Savings

The new first federal home savings account is the first truly tax-exempt

In a declining real estate market, Canadians who want to buy their first home have a new tool: the first home savings account (FHSA).

Unveiled in the 2022 federal budget, this new savings vehicle has made tax-savings history as Canada’s first truly tax-free savings program – a fact that has gone largely unnoticed.

Encourage savings

One of the ways governments around the world are encouraging and helping people save for things like buying a home or preparing for retirement is by incentivizing them with tax breaks. Depending on the policy objective, the government will give a tax advantage to certain streams of income in the savings process – whether in contributions, returns on invested assets and/or the net income generated by these savings at a given moment in the future.

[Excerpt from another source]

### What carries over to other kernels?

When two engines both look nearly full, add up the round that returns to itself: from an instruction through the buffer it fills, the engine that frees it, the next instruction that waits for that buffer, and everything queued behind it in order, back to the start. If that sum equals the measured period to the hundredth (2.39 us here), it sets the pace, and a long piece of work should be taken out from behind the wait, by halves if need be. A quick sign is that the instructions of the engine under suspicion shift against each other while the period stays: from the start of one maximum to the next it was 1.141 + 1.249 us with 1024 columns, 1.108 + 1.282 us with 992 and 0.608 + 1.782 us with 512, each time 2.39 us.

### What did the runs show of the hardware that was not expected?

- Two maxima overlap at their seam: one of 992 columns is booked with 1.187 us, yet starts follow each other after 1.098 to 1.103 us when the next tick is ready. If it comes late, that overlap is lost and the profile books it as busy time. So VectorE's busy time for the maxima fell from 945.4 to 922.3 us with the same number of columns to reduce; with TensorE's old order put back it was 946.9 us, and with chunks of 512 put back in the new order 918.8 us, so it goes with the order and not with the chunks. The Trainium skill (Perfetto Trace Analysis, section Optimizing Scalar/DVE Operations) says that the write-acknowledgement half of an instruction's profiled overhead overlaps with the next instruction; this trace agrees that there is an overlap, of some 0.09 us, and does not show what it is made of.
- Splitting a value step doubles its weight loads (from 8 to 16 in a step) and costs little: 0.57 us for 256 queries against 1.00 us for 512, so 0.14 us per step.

In principle, money is always taxed at some point. But the “Tax-Free First Home Savings Account” Proposed in 2022 Federal Budget is Canada’s first truly tax-free savings program – ever.

Pay attention to your ‘e’s and ‘t’s

The use of taxation to encourage savings is so universal that there is an international rubric to compare and contrast savings patterns between and within countries. There are three conventional categories – TEE, EET and TTE – where “T” stands for “taxed” and “E” stands for “tax exempt” for contributions, investment income or withdrawals.

International savings tax classification



Last name Submissions investment income Withdrawals Canadian examples
eet Exempt Exempt Tax RRSP, CPP/QPP, Workplace Registered Pension Plan
TEE Tax Exempt Exempt TFSA, principal residence
TTE Tax Tax Exempt Other financial investments
EEE (new) Exempt Exempt Exempt FHSA

Source: Bonnie Jeanne MacDonald

In Canada, for example, Registered Retirement Savings Plans (RRSPs) and Registered Pension Plans (RPPs) exist “to encourage and assist Canadians to save for retirement. Contributions to these plans are deductible from income, investment income is not taxed as it accrues in the plan and withdrawals are included in income for tax purposes.

Otherwise known as “tax-deferred savings”, contributions and investment returns in these arrangements are tax-free while they remain in the plan, but the money is taxed as ordinary income when it is withdrawn – meaning they are “exempt-exempt-taxed” or “EET”.

On the other hand, contributions to tax-free savings accounts (TFSAs) are less “tax-free” than “prepaid”. Contributions are made with after-tax income, and there’s no tax deduction – like you get when you contribute to your RRSPs.

However, once made, TFSA contributions grow tax-free and withdrawals do not count as taxable income. This type of scheme therefore falls under the “tax-exempt-exempt” (TEE) category. Your primary residence also functions as a TEE program – finding out is often an “aha!” time, even for financial experts.

Presentation of the FHSA

What’s special about the FHSA is that it’s a way for new homeowners to save while avoiding taxes. still. As the budget explains, this program borrows the first “E” from RRSPs and the last from TFSAs, creating a new class of “EES” tax savings:

“Budget 2022 proposes to introduce the Tax-Free First Home Savings Account which would give potential first-time home buyers the opportunity to save up to $40,000. Like an RRSP, contributions would be tax deductible and withdrawals for the purchase of a first home, including investment income, would be non-taxable, like a TFSA. Tax refund on entry, tax refund on exit.

In this brave new “EEA” world, potential first-time home buyers would have the opportunity to save $8,000 per year for five years, or up to $40,000 per person or $80,000 per couple. Investment returns are not taxable, nor is the income used to purchase the home.

Beyond these savings on the purchase of the home, capital gains on the home are also exempt from tax, as are the proceeds from its subsequent sale, expanding this EEE program into a major long-term tax benefit. Think of it this way: even if the initial $80,000 reaches $800,000 at the time of the sale, there are no taxes on it at any point in the process.

Will this help?

The extent to which this new vehicle will contribute to Canada’s housing crisis is unclear. Tax breaks are just one way to support home ownership, and one of the worst in terms of equity, some argue. Other ways to support the same goal include grants and lower-cost new housing construction through special funding from Canada Mortgage and Housing Corporation (CMHC).

But for those looking to buy their first home, it’s a win-win solution and a great way to keep the taxman away from your front door.


Bonnie-Jeanne MacDonald is Director of Financial Security Research at National Institute on Aging (NIA) to Metropolitan University of Toronto (formerly Ryerson University), member of the Canadian Institute of Actuaries and resident researcher at Eckler Ltd.